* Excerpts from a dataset
· · · ·

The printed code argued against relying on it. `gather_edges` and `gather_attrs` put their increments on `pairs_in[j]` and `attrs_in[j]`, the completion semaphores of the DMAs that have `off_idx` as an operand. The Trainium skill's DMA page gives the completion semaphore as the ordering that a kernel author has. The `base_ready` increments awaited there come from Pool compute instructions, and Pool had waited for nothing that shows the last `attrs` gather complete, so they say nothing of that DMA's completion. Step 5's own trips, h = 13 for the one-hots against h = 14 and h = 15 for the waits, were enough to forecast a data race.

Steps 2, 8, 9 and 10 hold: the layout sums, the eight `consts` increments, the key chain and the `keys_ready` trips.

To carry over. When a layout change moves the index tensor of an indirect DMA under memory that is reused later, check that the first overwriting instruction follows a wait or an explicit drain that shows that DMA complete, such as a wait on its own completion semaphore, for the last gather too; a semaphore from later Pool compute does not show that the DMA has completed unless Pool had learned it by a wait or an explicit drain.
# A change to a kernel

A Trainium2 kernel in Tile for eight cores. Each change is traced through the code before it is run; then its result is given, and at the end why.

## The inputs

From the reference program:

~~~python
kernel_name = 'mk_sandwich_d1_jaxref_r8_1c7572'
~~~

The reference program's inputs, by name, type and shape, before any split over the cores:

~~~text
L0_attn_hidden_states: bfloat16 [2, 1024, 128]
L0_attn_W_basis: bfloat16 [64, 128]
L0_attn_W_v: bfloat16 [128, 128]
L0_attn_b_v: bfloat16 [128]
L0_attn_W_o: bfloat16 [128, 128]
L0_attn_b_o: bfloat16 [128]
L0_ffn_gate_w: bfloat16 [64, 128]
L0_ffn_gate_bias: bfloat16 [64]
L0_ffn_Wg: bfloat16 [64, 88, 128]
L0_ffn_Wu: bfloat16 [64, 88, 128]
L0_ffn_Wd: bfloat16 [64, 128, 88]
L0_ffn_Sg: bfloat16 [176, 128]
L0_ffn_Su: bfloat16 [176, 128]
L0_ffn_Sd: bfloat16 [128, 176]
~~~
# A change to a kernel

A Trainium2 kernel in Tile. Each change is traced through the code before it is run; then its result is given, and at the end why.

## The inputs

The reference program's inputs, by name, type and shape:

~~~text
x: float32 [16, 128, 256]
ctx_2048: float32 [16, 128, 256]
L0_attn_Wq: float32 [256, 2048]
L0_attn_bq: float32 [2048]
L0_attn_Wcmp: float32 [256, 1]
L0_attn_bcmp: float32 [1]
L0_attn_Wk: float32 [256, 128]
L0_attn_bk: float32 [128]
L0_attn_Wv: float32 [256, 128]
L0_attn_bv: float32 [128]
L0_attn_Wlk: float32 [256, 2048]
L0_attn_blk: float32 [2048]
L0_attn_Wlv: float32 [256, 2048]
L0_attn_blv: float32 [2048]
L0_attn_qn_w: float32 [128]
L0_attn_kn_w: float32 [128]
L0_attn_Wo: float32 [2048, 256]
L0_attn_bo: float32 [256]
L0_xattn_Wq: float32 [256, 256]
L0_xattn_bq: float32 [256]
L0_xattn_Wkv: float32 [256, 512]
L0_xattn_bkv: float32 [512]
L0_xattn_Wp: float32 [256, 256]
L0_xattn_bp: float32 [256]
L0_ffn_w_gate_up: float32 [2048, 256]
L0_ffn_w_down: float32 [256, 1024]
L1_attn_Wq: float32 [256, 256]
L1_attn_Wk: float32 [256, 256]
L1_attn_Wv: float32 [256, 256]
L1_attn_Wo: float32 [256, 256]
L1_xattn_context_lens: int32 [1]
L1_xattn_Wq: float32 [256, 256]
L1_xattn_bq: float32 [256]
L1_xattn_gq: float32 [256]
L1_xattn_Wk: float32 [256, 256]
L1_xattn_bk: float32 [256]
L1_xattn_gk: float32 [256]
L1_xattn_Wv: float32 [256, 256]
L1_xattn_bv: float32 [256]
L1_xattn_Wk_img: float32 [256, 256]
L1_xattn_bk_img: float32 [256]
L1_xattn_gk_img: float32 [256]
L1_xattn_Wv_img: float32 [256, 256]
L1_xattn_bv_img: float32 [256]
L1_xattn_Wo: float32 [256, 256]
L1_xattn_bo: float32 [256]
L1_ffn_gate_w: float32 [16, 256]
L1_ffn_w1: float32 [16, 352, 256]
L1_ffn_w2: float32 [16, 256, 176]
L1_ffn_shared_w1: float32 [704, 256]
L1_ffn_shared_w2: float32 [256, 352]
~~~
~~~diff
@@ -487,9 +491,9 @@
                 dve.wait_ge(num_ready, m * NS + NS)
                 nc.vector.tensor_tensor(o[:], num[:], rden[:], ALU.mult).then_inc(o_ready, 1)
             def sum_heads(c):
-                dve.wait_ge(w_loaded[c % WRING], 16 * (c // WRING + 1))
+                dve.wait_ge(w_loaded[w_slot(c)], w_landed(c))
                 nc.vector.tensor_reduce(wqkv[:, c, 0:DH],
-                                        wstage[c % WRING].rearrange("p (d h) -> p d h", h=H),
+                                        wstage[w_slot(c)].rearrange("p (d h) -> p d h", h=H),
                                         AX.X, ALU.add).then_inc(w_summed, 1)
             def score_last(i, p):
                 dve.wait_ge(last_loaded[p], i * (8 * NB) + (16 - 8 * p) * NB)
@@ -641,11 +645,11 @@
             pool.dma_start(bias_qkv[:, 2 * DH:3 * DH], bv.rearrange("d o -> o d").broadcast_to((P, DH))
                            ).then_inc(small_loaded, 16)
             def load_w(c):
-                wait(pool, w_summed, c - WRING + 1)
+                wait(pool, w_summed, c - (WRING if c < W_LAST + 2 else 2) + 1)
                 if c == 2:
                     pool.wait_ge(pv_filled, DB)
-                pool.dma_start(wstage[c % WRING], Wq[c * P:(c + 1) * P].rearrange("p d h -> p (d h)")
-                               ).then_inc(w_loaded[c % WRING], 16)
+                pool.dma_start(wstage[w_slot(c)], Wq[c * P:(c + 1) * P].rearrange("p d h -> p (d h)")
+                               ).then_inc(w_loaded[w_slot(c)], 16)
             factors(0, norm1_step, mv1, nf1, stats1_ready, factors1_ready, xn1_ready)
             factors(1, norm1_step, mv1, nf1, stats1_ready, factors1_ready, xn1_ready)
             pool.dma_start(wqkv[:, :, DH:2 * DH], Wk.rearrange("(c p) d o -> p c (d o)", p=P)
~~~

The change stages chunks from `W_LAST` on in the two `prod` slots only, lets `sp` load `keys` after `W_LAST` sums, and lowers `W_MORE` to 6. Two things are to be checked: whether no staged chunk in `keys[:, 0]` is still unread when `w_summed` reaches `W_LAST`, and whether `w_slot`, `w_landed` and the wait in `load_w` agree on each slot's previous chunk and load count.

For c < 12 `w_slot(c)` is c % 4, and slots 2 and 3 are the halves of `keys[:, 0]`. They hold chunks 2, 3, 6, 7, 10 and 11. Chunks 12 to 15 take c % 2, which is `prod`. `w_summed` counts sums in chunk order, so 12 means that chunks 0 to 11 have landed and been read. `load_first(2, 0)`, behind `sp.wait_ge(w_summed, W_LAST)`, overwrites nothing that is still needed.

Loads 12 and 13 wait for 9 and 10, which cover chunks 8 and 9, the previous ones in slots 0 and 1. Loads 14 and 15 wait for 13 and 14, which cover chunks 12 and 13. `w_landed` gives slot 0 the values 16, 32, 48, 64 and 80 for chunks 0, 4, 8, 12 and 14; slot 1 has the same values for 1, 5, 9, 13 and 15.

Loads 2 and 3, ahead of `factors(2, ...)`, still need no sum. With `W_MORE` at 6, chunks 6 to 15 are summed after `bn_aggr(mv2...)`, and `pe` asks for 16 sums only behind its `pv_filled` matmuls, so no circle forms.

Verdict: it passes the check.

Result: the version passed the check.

· · · ·

* Aim of the task
Scan the records for the string "after" and show every line that contains it.

* Result
The change stages chunks from `W_LAST` on in the two `prod` slots only, lets `sp` load `keys` after `W_LAST` sums, and lowers `W_MORE` to 6. Two things are to be checked: whether no staged chunk in `keys[:, 0]` is still unread when `w_summed` reaches `W_LAST`, and whether `w_slot`, `w_landed` and the wait in `load_w` agree on each slot's previous chunk and load count.
Loads 2 and 3, ahead of `factors(2, ...)`, still need no sum. With `W_MORE` at 6, chunks 6 to 15 are summed after `bn_aggr(mv2...)`, and `pe` asks for 16 sums only behind its `pv_filled` matmuls, so no circle forms.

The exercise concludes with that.